A grouping of this size, which deals with many different, technical and difficult points, is not a way to legislate. I do not know how Members of the Committee can possibly follow a grouping of this scope and technicality. I hope that in future stages of the Bill the groupings will enable Peers who are not experts in education law—and even those who are—to follow more reasonably.
Amendment 10 seeks to insert in Clause 1(3) the phrase,
“(as may from time to time be amended by them)”.
This is an attempt to make clear that the academy agreement between the Secretary of State and the other party should be defined not only as the initial agreement but as an agreement which may be amended by them consensually from time to time. I hope that that is helpful, because without those words we might run into trouble.
Amendment 95 seeks to amend Clause 2(4), which entitles the Secretary of State to indemnify those running an academy if the agreement is terminated. The amendment simply adds the word “reasonable” before “expenditure” so that the indemnity would be in respect of reasonable expenditure. Paragraphs (a) and (b) then refer to what the indemnity may relate to. It is a prudent provision because without it lavish and unnecessary expenditure would be indemnified, and that cannot be right.
Amendment 120A seeks to amend Clause 4, which deals with academy orders. I have tabled the amendment for clarification because I do not understand what the words at the end of subsection (3)—
“or a school that replaces it”—
mean, or are intended to mean. Are they intended to cover new free schools? I do not think they are because the whole of Clause 4 is confined to existing secondary schools converting into academies.
I shall speak to my Amendments 31 and 34 in this very diverse group. Amendment 31 proposes that,
“substantial freedom is given to the school to innovate”.
When I am going round schools I notice how hidebound they are by the restrictions that are placed on them in trying new things. Although the previous Government introduced an ability to innovate, it was subject to applications in triplicate to the Secretary of State and an extraordinarily cumbersome procedure. I hope we will now see a pronouncement in favour of innovation. I suggest that where a school does innovate it is merely necessary to inform the Secretary of State that this has happened—this becomes a risk factor for Ofsted in its decision on when and where to inspect—and that there is a requirement on the school to keep proper records so that the benefits or otherwise of the innovation can be judged in subsequent years. The whole tenor should be in favour of innovation. There are many good and experienced teachers out there who are capable of doing a great deal of good for the system if we let them have a go.
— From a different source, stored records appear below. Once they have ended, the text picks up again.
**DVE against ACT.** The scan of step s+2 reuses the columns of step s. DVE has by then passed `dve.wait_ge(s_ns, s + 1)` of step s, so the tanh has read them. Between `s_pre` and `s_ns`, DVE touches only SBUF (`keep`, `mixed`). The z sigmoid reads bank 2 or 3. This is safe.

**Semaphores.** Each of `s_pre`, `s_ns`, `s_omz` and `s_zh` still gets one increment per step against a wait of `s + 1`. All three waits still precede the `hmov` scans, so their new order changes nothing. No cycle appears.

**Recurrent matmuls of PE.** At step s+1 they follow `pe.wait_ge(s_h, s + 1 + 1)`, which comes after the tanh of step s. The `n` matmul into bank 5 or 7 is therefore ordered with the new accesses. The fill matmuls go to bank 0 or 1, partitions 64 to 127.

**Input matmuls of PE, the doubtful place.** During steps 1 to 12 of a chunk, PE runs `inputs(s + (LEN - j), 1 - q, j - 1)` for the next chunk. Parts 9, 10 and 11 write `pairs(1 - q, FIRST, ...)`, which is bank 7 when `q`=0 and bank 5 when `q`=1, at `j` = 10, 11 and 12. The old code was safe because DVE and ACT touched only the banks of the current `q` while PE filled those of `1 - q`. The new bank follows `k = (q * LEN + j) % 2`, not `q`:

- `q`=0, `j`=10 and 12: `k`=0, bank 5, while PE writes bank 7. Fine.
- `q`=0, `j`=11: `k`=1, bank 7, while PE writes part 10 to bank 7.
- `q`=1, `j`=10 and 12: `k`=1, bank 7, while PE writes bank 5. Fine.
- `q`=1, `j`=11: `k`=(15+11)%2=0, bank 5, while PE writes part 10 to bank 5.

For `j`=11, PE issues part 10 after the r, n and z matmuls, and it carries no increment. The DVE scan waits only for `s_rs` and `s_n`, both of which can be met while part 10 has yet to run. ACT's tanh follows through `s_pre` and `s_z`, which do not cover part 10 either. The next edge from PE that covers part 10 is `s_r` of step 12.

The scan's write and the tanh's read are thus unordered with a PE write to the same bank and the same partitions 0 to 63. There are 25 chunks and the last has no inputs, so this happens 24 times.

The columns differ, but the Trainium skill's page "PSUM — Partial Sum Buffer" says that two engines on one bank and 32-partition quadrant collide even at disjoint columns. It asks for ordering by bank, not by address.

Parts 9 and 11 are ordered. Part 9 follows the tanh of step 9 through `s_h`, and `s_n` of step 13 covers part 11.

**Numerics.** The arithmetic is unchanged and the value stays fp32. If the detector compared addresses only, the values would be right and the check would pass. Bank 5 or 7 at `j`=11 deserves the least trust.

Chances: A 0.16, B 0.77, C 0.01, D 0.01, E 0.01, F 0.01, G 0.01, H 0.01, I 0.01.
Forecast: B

On Amendment 34, one of the good things to come out of the past 13 years of government was an increasing interest in schools co-operating with each other. Neighbouring schools will always be a little at loggerheads, but there are good examples—both those induced by the Government and those that have occurred privately—of schools forming networks to share problems and good practice and generally to get together and get beyond the confines of what is possible within a school, particularly a primary school. I am thinking particularly of the transition from primary to secondary and how schools can work together. There have been some excellent examples of that and I would not like the process of becoming an academy to be seen as an excuse to be isolated and a star on your own. It ought to be a process of becoming more co-operative and more linked into schools generally.